Kemp, who manages a programme of alternative provision in North Tyneside for children who have been or are in danger of being excluded from mainstream education, will call for a national pay scale for all teachers and leaders to be reintroduced to curb excessive pay.

‘The snouts have to come out of the trough and the public purse protected from those who will take advantage of the increasing deregulation of our education system,’ he will tell members. ‘Those taking these huge salaries should hang their heads in shame.’

Multi-academy trusts are charities that run chains of state schools that have converted into academies and have been taken out of local authority control.

In 2019, the Department for Education (DfE) wrote to 94 trust leaders whose pay was regarded as excessively high to ask them to justify their inflated salaries, but excessive pay continues to be a concern and unions say the government’s powers to intervene are ‘utterly feeble’.

Research by the Times Educational Supplement last month found that at least seven senior leaders within academy trusts were earning more than £250,000, while Sir Dan Moynihan, the chief executive of the Harris Federation, remains the top earner with his salary increasing to between £455,000 and £460,000 in 2019-20.

While the focus over the last year has been on the challenges of the pandemic to education, last month the education secretary, Gavin Williamson, revealed the government was pursuing its academies agenda and wanted to see more schools in multi-academy trusts by 2025. The DfE has been approached for comment.

The NASUWT has also released figures showing that members were paid almost £12m in compensation last year, among them a primary school teacher from Cheshire who was awarded more than £150,000 after she was assaulted by one of her pupils.

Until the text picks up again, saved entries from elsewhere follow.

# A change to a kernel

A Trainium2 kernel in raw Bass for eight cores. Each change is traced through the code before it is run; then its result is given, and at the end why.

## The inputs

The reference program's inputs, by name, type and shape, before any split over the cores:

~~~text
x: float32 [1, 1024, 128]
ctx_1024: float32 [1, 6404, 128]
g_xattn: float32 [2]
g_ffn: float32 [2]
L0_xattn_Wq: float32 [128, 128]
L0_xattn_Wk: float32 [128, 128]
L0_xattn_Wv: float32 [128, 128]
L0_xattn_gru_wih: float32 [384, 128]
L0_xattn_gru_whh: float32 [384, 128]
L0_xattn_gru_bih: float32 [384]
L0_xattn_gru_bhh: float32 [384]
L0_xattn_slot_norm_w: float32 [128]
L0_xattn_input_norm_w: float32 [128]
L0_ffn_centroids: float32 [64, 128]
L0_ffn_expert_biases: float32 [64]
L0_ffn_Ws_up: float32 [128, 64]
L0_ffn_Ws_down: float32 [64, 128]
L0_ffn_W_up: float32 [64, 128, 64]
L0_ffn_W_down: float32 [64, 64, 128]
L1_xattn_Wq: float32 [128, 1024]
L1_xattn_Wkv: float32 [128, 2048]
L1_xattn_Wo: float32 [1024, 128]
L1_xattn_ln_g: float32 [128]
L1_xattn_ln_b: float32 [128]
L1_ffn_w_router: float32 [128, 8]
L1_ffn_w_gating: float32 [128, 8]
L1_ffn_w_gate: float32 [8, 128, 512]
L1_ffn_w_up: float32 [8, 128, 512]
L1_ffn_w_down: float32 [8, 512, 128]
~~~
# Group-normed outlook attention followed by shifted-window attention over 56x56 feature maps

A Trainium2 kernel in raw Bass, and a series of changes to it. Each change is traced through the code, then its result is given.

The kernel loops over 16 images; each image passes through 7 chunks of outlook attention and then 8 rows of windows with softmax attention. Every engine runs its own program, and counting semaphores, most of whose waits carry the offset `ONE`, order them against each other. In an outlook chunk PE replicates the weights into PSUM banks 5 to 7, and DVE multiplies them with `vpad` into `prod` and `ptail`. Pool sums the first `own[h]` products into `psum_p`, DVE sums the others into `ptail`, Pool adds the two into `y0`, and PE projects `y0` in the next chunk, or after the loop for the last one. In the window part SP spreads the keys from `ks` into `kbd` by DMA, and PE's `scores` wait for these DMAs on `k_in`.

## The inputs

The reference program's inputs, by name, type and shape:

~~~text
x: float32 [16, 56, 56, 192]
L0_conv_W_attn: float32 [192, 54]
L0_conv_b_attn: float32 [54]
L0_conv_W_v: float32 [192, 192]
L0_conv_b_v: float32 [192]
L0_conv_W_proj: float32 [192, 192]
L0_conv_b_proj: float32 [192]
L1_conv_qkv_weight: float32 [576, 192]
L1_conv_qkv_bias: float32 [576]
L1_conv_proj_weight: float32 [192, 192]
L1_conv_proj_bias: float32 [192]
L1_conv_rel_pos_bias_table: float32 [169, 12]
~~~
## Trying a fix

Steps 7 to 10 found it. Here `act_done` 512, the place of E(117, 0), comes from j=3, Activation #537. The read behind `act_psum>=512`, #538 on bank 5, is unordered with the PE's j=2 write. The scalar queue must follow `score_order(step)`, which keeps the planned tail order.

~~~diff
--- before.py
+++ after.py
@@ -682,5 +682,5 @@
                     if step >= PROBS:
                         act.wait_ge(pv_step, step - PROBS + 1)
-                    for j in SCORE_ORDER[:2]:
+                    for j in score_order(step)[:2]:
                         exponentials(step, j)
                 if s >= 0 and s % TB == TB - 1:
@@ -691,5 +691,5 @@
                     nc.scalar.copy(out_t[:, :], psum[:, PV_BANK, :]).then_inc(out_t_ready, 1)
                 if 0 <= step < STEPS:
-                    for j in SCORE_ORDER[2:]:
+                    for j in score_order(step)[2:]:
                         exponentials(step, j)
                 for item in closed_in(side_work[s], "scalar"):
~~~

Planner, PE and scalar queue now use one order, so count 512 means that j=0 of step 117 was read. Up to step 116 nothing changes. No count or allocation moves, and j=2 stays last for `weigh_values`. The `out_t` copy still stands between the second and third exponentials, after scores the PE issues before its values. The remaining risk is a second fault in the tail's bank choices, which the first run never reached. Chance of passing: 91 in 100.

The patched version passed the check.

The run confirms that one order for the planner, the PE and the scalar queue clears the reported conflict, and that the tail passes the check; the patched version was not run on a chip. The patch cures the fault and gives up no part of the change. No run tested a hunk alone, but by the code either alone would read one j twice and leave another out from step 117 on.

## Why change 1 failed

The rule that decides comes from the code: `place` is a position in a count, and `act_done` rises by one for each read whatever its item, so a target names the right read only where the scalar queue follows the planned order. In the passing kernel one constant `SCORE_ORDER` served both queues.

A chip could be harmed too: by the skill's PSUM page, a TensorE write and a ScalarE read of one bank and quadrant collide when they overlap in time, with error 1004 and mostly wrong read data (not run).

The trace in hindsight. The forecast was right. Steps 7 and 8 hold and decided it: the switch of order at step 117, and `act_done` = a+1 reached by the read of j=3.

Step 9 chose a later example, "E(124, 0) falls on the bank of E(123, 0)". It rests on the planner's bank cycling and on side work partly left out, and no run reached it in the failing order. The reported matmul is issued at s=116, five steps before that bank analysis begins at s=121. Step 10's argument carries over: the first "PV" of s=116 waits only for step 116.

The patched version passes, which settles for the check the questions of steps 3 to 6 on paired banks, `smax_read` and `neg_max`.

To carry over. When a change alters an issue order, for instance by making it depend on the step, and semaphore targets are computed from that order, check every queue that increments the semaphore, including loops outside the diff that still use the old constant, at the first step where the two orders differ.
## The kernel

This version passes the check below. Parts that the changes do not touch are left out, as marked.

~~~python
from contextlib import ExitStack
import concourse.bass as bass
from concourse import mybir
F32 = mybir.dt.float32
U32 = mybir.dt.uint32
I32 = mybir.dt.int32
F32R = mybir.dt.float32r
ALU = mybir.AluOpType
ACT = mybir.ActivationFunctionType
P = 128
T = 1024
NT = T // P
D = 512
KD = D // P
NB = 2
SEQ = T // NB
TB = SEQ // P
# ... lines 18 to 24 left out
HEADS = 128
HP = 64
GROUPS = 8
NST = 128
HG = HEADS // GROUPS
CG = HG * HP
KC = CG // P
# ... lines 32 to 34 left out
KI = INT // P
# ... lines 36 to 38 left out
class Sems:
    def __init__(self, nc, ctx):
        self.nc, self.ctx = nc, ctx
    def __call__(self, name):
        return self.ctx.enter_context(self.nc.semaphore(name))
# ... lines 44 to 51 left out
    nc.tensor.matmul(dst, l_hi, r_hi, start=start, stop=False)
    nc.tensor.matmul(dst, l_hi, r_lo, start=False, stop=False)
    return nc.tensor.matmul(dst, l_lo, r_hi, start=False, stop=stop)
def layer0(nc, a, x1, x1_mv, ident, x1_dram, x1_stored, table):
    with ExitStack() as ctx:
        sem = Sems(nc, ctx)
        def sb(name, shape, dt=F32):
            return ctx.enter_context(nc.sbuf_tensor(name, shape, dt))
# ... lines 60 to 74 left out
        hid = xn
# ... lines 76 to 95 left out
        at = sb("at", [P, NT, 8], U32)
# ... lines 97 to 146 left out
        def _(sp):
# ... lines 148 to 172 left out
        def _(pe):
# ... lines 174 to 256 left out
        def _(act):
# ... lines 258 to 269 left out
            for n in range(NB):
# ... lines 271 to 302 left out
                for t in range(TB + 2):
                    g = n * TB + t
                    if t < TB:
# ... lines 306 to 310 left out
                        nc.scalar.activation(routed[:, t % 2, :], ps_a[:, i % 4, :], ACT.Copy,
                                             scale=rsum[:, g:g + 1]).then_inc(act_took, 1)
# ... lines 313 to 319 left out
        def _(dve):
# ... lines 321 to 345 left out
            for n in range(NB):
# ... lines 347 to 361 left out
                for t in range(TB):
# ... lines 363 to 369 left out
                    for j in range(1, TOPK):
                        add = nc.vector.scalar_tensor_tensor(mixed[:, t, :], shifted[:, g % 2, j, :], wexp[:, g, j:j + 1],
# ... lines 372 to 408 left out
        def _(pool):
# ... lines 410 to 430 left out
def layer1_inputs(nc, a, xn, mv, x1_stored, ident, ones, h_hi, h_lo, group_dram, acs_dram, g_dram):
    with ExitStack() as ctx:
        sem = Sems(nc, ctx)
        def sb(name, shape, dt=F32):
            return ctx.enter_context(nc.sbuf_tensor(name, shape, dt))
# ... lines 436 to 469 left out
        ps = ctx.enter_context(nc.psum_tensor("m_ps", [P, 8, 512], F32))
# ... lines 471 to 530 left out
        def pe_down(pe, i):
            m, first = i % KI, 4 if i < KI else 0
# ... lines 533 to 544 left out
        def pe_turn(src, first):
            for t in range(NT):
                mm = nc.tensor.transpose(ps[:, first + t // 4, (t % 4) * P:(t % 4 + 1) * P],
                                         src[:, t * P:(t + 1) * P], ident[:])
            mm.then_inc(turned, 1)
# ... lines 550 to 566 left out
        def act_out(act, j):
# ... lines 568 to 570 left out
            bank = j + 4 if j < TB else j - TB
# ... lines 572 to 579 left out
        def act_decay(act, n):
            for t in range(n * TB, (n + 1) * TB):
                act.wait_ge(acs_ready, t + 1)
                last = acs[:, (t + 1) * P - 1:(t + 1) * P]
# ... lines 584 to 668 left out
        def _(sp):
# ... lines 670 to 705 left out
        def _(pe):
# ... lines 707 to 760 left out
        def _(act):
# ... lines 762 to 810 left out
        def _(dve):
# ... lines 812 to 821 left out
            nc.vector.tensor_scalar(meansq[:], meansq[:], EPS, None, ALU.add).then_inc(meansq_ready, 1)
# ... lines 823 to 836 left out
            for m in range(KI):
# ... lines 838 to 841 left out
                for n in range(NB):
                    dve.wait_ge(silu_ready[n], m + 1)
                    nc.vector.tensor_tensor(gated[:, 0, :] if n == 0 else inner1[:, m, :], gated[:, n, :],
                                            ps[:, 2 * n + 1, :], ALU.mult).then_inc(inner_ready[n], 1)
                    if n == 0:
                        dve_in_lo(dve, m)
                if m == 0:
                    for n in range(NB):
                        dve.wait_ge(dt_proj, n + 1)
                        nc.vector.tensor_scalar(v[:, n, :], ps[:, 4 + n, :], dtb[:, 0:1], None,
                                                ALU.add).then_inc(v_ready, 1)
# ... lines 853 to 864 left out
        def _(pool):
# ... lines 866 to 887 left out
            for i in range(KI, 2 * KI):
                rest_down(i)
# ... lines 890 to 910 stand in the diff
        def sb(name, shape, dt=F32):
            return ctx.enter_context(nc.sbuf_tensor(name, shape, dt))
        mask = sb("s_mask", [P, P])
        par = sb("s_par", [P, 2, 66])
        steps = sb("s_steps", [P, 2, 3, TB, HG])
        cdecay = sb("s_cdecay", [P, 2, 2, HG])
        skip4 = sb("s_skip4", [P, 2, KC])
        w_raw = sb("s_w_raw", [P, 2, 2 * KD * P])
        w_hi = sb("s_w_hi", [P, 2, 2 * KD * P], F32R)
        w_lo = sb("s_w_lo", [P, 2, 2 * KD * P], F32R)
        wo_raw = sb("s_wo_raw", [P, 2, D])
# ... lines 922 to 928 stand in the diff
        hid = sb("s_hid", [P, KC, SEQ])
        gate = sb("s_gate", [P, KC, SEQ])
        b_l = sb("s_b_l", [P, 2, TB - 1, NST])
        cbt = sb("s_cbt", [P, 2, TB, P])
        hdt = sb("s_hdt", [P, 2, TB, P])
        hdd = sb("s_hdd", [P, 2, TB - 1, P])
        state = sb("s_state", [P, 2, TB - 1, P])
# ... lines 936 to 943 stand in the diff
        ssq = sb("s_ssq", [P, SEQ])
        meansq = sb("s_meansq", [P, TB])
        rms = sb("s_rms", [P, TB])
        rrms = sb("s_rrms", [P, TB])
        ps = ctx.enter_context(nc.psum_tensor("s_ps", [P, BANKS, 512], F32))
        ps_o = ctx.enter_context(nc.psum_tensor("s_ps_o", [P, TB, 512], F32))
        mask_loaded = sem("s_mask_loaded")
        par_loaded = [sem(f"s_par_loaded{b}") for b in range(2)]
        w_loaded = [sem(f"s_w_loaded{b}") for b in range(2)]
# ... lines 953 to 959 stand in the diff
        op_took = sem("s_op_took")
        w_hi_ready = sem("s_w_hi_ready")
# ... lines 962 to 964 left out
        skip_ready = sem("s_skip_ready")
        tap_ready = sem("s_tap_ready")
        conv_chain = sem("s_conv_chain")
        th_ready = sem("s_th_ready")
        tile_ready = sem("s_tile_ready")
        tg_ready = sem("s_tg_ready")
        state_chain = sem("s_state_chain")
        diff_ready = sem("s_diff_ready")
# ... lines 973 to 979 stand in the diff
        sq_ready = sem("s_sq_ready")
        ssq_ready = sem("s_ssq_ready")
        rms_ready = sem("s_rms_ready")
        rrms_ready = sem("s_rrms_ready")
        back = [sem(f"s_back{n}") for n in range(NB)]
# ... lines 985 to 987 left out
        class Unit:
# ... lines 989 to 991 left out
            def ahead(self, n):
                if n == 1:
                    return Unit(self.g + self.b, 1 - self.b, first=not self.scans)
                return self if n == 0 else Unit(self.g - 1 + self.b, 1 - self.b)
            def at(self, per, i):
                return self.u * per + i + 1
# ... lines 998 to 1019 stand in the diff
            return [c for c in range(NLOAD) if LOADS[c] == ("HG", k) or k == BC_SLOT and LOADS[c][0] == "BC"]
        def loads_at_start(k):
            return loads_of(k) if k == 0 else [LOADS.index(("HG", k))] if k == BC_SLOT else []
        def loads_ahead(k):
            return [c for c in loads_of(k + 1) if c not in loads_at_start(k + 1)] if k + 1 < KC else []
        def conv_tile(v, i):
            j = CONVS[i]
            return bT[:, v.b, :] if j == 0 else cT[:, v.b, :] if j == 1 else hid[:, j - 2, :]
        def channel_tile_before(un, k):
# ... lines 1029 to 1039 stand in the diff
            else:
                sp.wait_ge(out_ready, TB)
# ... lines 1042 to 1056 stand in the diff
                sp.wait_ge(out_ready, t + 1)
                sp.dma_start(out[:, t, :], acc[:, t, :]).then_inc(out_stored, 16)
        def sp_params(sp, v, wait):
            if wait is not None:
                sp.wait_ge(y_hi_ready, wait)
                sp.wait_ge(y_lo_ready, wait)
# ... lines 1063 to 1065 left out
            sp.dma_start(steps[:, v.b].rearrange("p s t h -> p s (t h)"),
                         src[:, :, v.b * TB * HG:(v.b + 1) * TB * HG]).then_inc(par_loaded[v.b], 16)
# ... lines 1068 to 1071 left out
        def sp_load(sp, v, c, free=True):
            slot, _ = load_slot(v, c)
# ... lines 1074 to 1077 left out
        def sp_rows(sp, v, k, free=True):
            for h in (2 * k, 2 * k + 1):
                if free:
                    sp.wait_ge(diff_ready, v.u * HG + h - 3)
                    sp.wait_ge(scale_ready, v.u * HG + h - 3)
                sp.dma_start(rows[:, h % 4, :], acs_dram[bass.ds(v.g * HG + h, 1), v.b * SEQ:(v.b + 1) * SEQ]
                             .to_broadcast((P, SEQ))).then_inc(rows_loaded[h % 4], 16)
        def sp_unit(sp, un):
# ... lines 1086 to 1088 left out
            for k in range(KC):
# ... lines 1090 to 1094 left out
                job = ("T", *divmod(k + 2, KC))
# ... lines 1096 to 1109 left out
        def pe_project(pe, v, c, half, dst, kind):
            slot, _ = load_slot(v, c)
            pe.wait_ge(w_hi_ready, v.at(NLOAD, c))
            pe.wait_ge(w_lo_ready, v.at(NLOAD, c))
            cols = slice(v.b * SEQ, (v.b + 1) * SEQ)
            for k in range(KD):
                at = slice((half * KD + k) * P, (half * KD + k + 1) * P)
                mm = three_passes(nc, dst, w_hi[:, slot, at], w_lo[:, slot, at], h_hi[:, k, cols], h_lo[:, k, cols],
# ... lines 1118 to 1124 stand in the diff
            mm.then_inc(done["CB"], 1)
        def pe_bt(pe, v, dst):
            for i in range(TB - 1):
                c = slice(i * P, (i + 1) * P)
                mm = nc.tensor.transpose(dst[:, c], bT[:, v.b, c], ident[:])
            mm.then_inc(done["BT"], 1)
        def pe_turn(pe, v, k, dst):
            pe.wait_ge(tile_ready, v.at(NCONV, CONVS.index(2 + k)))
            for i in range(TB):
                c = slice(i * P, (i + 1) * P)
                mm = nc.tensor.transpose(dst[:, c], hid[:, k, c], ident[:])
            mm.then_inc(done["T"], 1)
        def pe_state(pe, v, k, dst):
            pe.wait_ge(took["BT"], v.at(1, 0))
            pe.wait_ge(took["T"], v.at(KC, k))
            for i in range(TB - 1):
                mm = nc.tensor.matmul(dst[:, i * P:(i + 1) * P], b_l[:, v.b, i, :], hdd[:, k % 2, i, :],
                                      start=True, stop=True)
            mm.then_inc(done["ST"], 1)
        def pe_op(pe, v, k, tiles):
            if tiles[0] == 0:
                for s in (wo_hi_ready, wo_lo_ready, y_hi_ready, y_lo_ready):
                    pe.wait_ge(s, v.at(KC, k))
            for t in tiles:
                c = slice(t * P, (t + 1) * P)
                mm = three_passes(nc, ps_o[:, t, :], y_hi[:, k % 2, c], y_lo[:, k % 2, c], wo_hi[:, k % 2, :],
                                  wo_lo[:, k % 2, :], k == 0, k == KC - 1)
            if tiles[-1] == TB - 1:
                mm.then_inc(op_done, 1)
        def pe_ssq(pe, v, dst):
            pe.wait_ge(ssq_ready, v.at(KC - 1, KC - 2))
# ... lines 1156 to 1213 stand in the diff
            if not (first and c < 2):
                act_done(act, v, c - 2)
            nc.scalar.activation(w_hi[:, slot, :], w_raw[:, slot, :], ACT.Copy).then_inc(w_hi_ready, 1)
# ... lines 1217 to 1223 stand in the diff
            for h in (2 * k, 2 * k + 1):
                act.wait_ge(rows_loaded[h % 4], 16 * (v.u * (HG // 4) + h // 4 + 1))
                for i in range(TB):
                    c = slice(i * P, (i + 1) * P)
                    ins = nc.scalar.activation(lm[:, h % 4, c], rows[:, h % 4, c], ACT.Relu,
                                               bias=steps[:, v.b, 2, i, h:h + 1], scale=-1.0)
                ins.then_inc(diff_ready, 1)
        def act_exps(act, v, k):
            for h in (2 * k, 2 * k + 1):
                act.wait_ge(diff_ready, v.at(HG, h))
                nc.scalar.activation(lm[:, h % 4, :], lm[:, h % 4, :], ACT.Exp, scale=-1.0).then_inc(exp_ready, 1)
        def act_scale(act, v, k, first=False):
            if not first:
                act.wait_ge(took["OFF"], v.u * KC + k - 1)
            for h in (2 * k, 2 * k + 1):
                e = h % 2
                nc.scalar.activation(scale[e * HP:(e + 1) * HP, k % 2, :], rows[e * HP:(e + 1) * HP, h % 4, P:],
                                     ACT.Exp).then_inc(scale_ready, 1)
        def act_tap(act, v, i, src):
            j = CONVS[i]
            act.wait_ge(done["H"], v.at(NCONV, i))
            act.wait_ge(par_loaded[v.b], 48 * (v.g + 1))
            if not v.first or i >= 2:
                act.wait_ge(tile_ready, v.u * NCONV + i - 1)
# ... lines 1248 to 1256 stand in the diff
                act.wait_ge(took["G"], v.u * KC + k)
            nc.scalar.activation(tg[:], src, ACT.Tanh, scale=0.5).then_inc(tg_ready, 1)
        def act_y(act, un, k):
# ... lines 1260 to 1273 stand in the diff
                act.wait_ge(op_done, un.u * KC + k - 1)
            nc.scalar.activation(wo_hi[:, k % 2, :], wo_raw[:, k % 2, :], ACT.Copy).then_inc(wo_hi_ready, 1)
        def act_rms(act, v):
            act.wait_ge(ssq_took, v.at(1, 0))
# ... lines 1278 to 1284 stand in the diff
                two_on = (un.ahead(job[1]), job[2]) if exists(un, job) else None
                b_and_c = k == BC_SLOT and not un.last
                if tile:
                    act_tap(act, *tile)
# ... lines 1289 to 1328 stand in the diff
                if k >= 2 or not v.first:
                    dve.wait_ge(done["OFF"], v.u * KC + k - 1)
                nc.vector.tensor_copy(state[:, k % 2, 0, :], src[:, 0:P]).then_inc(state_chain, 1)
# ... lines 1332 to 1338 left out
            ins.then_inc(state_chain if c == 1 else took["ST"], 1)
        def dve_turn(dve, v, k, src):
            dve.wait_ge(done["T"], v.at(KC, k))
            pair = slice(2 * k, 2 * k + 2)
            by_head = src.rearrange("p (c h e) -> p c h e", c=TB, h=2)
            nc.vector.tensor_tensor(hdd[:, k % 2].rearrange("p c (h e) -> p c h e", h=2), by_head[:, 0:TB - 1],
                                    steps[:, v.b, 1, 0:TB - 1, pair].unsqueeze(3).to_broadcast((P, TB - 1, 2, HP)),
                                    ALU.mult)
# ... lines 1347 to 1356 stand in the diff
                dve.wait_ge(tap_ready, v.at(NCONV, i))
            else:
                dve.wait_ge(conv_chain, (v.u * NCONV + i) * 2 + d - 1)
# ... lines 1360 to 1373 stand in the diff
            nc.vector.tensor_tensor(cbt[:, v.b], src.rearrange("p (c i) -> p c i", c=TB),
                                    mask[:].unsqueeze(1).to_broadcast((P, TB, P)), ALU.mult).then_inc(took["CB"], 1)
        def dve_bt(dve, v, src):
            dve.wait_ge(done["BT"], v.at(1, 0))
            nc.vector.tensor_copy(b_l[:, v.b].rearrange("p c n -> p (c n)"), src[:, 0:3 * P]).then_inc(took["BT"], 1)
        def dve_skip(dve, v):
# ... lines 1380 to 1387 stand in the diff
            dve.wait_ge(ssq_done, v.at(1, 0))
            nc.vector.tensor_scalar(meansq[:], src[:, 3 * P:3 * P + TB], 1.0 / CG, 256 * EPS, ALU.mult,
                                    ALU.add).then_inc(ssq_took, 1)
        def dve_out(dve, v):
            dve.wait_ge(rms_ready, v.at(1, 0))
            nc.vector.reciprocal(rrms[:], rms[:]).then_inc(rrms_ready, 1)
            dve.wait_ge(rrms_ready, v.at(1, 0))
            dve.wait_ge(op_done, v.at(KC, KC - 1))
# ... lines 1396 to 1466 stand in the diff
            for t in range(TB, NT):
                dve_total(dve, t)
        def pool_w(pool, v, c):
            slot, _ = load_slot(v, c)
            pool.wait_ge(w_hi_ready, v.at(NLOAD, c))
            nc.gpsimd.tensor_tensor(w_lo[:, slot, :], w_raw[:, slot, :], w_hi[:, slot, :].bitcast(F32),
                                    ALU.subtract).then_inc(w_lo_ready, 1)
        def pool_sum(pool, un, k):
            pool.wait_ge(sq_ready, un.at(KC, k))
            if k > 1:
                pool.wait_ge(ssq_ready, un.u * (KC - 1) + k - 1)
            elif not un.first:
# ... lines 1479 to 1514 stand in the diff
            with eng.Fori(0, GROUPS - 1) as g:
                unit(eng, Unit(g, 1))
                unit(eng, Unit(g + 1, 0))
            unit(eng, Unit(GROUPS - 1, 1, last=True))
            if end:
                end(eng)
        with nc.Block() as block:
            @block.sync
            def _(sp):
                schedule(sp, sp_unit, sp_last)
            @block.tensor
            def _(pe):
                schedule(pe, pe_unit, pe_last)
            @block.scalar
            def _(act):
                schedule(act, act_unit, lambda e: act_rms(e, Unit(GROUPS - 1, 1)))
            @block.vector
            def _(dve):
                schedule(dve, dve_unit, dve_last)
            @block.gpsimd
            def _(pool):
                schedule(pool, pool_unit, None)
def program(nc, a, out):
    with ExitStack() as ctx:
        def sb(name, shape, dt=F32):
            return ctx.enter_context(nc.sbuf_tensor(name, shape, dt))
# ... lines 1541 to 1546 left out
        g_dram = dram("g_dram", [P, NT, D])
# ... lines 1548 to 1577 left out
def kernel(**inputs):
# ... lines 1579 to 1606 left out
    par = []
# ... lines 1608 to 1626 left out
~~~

In another case, a whistleblower was dismissed after raising concerns about bullying and intimidation of staff, as well as child protection issues, at her school. The deputy headteacher in the school in the north-west of England was awarded £60,000 for unfair and wrongful dismissal. Separately, more than £8,000 was paid out for three cases involving breaches of maternity rights.

Dr Patrick Roach, the NASUWT general secretary, said the cases were just the tip of the iceberg: ‘There is no doubt that many other teachers will have been driven out of the profession without proper redress for poor, discriminatory or unfair treatment because they were too fearful to come forward or believed nothing could be done.’